Developments such as those largely informed the anxieties expressed in the July 2009 UNODC report, Transnational Trafficking and the Rule of Law in West Africa: A Threat Assessment, which noted that drug trafficking in West Africa has undermined the rule of law, deepened corruption and jeopardised state and human security in the region. This report led to the first UN Security Council debate on this issue, on 8 December 2009, during the rotating presidency of Burkina Faso. The debate led to a presidential statement urging the UN Secretary General to “consider mainstreaming the issue of drug trafficking as a factor in conflict prevention strategies, conflict analysis, integrated-missions’ assessment and planning and peacebuilding support.” Since then, the sheer scale of the cocaine seized in Liberia, the Gambia and elsewhere in the region underline the seriousness of the problem: the worth of the drugs are several times more than that of the budgets of those countries.
A 100-page judgment in a major trial of cocaine traffickers in Sierra Leone in 2009, by Justice Browne-Marke, showed why these anxieties are not misplaced, and why the problem goes way beyond the implications for health, pace Neil Carrier and Gernot Klantschnig. The trial revealed the range of networks the traffickers had in Sierra Leone, including very senior government officials, top security agents, businessmen, fake NGOs, a fake mining company, safe houses in the interior of the country, and young people, including students, co-opted into the operation. The judgment noted that the country’s chief intelligence agency, CISU, as well as the Special Branch of the police in charge of serious criminal cases, “had become penetrated institutions, accepting shop-worn wares as good intelligence.”
It may well be, as Africa and the War on Drugs argues, that African “discourses on drugs” are shaped by “western ideas on drugs and the supply-sided control” (p.7). But is that not because the “discourses” are rooted in lived reality? This brave little book unintentionally reveals, once again, the danger of substituting one’s irritation with some of the awkward policies of western governments with concern for the African predicament. Friends of Africa should always have this trap in mind.
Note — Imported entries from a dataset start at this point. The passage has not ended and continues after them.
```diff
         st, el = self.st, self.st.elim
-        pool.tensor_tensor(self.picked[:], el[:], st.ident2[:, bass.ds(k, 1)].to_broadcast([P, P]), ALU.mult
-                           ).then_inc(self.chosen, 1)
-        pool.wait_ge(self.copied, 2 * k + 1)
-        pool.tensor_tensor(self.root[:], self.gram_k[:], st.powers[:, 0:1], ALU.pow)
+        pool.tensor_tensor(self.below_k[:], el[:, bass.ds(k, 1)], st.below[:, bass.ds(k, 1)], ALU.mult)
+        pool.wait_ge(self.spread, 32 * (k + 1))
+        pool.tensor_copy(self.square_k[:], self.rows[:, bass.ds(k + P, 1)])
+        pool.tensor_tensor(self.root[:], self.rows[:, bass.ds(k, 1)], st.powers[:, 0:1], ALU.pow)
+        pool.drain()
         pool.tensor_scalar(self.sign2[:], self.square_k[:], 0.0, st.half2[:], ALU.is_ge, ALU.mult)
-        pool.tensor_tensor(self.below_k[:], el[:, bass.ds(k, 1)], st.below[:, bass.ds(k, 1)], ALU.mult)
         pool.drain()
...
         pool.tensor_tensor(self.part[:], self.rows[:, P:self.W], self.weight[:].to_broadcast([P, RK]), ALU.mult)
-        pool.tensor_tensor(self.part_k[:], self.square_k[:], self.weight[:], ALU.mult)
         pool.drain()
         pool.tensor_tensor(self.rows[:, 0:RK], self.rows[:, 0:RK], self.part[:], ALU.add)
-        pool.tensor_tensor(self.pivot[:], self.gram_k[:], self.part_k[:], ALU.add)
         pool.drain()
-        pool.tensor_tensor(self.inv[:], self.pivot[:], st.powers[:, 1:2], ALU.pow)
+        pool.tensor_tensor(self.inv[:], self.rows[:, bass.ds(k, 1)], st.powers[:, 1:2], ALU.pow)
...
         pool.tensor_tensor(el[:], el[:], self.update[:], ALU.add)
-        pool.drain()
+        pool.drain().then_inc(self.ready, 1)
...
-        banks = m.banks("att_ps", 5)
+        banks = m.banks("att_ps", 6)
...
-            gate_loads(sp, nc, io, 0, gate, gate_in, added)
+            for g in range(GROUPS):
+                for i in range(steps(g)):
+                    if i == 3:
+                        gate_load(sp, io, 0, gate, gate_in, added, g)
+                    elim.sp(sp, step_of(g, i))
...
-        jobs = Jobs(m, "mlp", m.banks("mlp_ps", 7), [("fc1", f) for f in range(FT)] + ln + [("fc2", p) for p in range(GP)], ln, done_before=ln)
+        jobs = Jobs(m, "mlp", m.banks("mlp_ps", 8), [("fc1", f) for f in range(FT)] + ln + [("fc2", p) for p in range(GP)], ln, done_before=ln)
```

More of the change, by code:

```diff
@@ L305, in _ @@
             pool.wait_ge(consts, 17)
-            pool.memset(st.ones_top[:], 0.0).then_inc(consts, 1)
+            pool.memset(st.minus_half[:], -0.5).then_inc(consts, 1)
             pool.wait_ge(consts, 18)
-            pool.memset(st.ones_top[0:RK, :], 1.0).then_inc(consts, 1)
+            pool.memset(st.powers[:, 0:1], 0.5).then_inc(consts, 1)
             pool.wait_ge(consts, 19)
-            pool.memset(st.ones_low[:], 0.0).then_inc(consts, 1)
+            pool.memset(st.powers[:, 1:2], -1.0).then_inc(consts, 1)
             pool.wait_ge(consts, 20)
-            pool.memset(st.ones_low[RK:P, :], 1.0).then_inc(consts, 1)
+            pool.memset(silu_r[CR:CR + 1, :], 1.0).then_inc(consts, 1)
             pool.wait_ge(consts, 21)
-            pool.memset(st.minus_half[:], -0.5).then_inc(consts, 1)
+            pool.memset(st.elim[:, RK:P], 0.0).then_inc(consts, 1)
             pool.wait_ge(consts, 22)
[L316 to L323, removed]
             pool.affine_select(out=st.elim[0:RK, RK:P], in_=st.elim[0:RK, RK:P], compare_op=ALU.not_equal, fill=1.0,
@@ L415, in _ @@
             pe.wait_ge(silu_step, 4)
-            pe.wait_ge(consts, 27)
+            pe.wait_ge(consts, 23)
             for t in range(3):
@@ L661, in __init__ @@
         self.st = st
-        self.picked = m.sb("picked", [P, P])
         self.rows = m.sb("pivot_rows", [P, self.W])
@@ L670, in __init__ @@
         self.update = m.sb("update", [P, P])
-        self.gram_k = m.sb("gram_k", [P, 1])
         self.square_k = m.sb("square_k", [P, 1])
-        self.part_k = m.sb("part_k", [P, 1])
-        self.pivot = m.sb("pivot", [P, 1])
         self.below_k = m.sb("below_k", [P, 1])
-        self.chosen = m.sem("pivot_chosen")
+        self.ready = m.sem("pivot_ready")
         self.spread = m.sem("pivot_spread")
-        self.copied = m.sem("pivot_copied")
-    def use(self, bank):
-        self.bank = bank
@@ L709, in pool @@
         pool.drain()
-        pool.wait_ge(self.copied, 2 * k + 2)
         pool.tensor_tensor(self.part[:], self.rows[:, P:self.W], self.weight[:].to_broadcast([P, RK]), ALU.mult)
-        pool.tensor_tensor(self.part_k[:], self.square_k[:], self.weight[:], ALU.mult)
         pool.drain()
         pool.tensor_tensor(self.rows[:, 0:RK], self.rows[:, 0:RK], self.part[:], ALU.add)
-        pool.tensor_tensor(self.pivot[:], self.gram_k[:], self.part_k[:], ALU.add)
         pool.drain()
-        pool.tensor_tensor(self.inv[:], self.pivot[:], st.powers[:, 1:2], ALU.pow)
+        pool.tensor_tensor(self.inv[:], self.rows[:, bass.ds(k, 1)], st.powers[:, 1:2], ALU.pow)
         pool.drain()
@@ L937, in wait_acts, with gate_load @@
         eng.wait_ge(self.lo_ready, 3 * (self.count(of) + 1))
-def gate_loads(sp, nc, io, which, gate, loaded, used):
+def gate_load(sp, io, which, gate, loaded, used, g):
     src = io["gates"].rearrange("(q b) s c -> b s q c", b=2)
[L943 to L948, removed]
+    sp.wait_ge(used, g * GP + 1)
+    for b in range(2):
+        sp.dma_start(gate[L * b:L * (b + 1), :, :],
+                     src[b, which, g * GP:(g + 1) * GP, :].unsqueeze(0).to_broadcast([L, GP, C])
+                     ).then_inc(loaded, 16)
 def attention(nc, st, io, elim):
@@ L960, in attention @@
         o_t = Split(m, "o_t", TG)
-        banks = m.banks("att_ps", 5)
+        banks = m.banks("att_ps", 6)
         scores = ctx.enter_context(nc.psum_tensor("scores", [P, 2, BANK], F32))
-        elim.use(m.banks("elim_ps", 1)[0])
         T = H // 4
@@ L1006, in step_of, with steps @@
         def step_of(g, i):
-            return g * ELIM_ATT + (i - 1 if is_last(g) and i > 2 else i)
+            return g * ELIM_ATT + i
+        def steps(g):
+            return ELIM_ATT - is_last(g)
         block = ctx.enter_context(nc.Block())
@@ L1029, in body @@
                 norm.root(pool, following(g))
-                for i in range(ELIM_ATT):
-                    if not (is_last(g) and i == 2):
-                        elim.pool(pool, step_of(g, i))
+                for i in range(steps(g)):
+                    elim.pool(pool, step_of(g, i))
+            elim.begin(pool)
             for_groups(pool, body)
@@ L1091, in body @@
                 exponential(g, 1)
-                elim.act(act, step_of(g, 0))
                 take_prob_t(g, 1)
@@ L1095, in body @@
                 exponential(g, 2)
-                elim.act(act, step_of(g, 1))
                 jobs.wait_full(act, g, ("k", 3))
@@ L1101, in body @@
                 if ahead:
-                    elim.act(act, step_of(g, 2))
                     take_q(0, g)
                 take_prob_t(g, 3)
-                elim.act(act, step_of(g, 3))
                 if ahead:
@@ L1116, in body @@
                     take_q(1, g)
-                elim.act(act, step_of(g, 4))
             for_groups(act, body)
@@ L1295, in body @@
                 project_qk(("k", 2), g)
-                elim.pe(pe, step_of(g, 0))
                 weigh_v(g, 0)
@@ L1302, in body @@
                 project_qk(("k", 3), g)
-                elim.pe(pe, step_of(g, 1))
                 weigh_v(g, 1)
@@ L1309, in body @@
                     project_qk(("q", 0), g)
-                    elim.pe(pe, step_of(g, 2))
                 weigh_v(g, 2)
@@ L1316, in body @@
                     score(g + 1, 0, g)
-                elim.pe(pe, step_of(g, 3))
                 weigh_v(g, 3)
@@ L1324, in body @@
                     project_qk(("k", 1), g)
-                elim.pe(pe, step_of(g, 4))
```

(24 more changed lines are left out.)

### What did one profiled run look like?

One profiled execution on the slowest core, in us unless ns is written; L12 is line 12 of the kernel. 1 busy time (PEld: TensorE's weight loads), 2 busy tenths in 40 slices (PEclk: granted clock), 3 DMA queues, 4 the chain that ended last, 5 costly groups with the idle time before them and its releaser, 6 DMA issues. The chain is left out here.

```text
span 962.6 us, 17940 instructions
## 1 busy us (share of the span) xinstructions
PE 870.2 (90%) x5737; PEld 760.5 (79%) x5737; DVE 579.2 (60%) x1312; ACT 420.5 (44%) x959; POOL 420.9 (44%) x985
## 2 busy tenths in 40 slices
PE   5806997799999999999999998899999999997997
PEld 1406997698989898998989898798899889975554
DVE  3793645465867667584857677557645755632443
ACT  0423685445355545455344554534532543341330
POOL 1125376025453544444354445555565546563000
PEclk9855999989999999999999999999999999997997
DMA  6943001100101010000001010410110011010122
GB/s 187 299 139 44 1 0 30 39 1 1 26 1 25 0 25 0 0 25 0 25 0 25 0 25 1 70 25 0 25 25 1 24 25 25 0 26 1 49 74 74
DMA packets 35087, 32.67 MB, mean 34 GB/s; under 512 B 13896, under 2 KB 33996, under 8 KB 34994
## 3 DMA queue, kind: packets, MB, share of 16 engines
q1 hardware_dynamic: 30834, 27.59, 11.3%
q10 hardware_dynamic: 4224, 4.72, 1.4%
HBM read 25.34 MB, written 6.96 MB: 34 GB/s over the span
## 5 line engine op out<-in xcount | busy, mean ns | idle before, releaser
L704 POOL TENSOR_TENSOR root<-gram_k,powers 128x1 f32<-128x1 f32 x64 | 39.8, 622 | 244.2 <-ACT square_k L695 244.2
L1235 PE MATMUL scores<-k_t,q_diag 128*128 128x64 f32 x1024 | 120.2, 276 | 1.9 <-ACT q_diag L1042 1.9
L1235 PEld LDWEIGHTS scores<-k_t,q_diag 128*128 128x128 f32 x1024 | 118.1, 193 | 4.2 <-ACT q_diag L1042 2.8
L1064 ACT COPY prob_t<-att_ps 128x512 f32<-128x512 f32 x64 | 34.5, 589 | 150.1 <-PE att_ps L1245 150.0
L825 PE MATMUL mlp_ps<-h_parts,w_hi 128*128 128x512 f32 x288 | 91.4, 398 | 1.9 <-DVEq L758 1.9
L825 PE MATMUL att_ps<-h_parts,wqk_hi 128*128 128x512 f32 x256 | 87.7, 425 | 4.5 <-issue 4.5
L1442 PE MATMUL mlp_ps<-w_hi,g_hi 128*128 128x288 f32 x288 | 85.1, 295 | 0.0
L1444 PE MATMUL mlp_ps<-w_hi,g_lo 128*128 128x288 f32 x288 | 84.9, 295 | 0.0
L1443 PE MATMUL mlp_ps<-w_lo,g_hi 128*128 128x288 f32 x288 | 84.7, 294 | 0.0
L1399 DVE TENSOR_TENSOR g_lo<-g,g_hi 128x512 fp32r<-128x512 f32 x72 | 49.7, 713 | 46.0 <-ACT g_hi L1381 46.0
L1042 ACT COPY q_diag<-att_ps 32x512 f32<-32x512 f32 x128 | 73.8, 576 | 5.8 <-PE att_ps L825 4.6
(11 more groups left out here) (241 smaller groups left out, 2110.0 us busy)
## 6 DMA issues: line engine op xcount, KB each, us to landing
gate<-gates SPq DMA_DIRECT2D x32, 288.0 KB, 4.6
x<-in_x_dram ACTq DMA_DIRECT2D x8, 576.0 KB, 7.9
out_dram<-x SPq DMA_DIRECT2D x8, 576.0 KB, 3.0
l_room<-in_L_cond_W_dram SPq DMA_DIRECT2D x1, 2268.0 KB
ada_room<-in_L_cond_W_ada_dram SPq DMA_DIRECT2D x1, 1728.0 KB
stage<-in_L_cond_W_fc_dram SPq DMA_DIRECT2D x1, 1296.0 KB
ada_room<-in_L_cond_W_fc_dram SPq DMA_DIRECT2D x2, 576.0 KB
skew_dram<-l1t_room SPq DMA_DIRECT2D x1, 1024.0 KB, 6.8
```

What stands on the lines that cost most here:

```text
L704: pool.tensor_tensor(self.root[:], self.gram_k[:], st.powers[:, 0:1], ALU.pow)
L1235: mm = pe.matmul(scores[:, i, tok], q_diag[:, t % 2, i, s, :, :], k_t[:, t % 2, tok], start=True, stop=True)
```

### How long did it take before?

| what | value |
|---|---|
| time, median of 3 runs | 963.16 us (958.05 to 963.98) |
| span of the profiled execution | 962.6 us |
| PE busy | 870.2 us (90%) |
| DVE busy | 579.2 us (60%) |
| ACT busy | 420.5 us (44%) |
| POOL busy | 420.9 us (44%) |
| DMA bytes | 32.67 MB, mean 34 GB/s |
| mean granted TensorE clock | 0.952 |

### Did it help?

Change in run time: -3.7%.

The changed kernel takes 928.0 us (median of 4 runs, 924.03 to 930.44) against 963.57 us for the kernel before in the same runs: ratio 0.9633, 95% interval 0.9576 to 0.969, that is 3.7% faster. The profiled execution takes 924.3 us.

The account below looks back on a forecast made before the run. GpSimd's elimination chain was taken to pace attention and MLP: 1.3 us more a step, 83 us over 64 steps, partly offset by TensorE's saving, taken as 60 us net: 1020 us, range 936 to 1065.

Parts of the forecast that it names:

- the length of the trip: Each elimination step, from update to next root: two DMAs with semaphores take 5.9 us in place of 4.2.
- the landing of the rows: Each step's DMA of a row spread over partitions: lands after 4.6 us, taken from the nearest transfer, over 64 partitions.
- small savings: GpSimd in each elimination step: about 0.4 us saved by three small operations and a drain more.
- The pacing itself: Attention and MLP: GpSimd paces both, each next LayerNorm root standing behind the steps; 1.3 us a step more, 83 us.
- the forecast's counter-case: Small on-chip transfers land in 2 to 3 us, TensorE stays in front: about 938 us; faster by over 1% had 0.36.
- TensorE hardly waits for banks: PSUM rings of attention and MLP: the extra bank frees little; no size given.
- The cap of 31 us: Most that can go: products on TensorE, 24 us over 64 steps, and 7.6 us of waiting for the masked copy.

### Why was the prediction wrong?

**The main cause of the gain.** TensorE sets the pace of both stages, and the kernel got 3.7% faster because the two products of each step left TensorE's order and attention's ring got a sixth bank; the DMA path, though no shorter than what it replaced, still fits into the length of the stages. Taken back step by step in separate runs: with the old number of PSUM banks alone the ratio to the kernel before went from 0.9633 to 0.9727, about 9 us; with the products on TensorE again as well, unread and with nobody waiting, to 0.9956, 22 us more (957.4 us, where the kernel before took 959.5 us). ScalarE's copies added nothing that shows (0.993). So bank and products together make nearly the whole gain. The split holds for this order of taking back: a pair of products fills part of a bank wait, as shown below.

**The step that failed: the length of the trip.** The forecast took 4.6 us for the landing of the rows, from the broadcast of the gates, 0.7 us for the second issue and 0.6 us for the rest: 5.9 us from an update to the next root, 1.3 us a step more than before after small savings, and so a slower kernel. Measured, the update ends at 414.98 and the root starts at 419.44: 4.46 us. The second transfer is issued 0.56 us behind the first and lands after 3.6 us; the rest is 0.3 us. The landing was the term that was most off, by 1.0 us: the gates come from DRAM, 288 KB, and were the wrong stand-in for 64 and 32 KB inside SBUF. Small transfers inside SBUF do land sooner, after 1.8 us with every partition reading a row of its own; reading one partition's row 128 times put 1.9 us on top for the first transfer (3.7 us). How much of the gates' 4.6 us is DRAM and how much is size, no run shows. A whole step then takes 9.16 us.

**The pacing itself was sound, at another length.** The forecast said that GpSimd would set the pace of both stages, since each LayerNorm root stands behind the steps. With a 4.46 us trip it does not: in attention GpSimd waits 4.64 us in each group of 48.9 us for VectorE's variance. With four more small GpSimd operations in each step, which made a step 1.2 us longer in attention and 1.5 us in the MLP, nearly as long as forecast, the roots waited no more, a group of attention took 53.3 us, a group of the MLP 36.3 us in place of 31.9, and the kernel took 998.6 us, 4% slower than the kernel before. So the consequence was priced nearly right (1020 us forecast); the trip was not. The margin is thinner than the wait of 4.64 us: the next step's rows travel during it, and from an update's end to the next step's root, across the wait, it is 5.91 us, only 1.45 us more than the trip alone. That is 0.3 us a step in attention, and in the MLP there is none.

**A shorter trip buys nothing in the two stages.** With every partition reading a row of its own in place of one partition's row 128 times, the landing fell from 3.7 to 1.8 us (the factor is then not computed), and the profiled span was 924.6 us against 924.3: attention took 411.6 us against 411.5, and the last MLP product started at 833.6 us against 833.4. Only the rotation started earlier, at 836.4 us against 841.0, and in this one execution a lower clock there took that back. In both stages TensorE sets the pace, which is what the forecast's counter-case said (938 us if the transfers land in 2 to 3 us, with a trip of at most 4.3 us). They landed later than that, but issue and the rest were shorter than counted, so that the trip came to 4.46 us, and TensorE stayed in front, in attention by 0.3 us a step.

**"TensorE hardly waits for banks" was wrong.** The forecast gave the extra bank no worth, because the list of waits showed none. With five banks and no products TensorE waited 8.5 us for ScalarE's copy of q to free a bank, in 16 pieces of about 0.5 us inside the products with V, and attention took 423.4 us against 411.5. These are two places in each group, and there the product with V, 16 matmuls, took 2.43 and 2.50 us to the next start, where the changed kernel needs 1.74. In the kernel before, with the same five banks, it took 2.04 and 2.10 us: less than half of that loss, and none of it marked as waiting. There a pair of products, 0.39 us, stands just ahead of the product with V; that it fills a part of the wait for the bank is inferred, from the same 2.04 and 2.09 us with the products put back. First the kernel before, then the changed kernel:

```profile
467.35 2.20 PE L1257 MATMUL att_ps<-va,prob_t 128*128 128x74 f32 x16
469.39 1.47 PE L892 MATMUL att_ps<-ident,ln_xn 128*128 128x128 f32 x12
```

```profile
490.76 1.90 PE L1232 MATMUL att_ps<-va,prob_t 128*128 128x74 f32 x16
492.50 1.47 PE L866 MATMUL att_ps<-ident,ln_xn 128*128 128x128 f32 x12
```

* Dr. Lansana Gberie is a specialist on African peace and security issues. He is the author of A Dirty War in West Africa: The RUF and the Destruction of Sierra Leone (Indiana University Press 2005). He lives in New York.
END NOTES
[i] See Emmanuel Akyempong, “Diaspora and Drug Trafficking in West Africa: A Case Study of Ghana,” African Affairs 104 (416), 429-47; and Stephen Ellis, West Africa’s International drug Trade,” African Affairs 108 (431), 171-196.
[ii] The AU that year recognized marijuana as “the most problematic illicit drug in Africa” and estimated that it accounts for 64 percent of drug treatment demand on the continent.